# WHAT THE TASK ASKS
After finding the line containing "c, :], ACT.Copy).then_inc(w1_hi_done, 1)" below, please output that line and each following one through the line containing "FF], F32R) for u in range(2)]", exactly as written.

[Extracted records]
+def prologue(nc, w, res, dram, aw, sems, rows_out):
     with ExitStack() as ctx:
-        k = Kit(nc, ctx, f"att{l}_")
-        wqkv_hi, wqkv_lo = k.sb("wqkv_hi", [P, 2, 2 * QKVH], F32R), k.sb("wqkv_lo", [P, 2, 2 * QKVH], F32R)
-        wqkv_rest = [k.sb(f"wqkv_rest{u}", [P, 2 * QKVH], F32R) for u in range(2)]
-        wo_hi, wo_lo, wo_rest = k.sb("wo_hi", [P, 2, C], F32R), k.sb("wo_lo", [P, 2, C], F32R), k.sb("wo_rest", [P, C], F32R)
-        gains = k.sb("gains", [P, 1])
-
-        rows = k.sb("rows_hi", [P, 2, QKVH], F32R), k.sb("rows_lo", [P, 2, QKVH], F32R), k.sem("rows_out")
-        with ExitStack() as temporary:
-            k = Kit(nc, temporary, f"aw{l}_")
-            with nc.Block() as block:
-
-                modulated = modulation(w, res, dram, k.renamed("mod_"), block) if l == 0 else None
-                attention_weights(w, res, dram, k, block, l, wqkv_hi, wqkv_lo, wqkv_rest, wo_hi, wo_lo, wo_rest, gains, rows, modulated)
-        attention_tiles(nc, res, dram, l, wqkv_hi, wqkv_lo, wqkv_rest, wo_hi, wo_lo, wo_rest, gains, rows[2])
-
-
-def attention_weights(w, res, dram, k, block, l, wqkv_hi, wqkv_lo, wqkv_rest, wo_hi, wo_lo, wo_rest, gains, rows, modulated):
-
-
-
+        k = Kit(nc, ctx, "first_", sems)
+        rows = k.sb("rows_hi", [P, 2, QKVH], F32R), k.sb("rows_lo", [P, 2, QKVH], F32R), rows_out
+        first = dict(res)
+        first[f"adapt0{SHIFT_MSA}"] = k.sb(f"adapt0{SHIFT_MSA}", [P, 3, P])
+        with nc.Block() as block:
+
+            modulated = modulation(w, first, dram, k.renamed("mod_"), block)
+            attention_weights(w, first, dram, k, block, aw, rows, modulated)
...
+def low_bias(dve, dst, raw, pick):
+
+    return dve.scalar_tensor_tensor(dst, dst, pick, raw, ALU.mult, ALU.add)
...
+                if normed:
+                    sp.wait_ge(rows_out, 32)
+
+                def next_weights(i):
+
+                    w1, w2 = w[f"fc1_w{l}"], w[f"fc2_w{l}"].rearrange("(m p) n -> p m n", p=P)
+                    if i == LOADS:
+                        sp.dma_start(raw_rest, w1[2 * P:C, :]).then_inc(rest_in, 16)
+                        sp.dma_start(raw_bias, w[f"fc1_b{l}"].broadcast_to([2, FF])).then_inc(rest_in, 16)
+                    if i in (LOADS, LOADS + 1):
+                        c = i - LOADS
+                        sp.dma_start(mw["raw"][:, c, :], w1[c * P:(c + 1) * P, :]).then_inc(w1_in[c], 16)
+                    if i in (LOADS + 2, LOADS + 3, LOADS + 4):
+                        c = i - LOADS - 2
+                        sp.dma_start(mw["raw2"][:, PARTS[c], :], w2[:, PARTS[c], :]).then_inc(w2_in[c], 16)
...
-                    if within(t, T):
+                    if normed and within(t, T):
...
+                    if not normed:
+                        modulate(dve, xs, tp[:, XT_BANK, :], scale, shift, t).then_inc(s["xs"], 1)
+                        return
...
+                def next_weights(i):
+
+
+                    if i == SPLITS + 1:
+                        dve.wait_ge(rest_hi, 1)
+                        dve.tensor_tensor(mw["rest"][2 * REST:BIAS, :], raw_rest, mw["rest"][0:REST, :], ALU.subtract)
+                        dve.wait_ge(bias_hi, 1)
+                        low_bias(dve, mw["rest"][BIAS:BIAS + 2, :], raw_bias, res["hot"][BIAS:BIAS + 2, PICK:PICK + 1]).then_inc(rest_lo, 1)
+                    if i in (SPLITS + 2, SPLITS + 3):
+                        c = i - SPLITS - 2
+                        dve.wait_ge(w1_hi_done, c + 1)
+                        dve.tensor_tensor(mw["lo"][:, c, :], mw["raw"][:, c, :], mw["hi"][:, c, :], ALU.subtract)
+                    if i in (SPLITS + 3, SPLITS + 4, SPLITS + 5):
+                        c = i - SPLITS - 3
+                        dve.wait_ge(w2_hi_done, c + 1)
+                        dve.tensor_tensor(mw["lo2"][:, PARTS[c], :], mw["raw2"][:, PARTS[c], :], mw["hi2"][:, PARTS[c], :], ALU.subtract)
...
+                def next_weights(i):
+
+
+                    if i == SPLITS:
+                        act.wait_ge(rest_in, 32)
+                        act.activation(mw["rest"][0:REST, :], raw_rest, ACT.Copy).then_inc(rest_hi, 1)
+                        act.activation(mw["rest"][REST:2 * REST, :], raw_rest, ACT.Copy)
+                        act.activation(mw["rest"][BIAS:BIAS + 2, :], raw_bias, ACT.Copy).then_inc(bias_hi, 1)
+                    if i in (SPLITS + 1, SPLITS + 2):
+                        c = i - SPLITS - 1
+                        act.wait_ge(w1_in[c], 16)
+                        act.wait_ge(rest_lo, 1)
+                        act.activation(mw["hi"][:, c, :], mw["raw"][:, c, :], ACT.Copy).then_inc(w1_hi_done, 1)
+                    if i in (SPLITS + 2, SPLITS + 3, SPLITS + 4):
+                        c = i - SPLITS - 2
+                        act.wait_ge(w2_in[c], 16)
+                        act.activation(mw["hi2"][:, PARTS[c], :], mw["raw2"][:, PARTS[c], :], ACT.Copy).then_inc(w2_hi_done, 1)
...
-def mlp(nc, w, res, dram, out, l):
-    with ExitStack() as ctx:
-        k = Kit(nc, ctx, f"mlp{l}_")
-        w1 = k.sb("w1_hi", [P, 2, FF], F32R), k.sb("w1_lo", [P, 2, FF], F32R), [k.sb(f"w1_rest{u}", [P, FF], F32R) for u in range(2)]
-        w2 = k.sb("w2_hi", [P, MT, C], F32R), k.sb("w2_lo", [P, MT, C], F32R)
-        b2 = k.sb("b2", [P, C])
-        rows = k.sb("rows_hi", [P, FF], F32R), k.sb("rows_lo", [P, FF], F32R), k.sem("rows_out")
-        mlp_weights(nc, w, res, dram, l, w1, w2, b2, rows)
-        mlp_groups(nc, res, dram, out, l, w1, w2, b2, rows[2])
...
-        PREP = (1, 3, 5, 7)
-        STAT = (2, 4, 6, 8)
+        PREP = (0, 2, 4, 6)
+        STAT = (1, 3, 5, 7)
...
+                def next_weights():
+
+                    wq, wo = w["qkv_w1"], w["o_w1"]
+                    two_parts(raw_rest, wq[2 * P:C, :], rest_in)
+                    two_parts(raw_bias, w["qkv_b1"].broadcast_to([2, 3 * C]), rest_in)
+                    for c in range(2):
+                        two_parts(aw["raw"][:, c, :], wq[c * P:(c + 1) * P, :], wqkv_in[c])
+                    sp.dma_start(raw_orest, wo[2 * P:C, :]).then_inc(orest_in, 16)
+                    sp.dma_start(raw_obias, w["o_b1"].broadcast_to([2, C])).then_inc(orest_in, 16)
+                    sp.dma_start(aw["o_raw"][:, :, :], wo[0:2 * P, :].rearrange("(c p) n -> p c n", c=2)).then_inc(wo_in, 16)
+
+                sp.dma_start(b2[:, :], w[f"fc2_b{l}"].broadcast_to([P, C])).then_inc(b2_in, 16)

# ANSWER BOX
+                        act.activation(mw["hi"][:, c, :], mw["raw"][:, c, :], ACT.Copy).then_inc(w1_hi_done, 1)
+                    if i in (SPLITS + 2, SPLITS + 3, SPLITS + 4):
+                        c = i - SPLITS - 2
+                        act.wait_ge(w2_in[c], 16)
+                        act.activation(mw["hi2"][:, PARTS[c], :], mw["raw2"][:, PARTS[c], :], ACT.Copy).then_inc(w2_hi_done, 1)
...
-def mlp(nc, w, res, dram, out, l):
-    with ExitStack() as ctx:
-        k = Kit(nc, ctx, f"mlp{l}_")
-        w1 = k.sb("w1_hi", [P, 2, FF], F32R), k.sb("w1_lo", [P, 2, FF], F32R), [k.sb(f"w1_rest{u}", [P, FF], F32R) for u in range(2)]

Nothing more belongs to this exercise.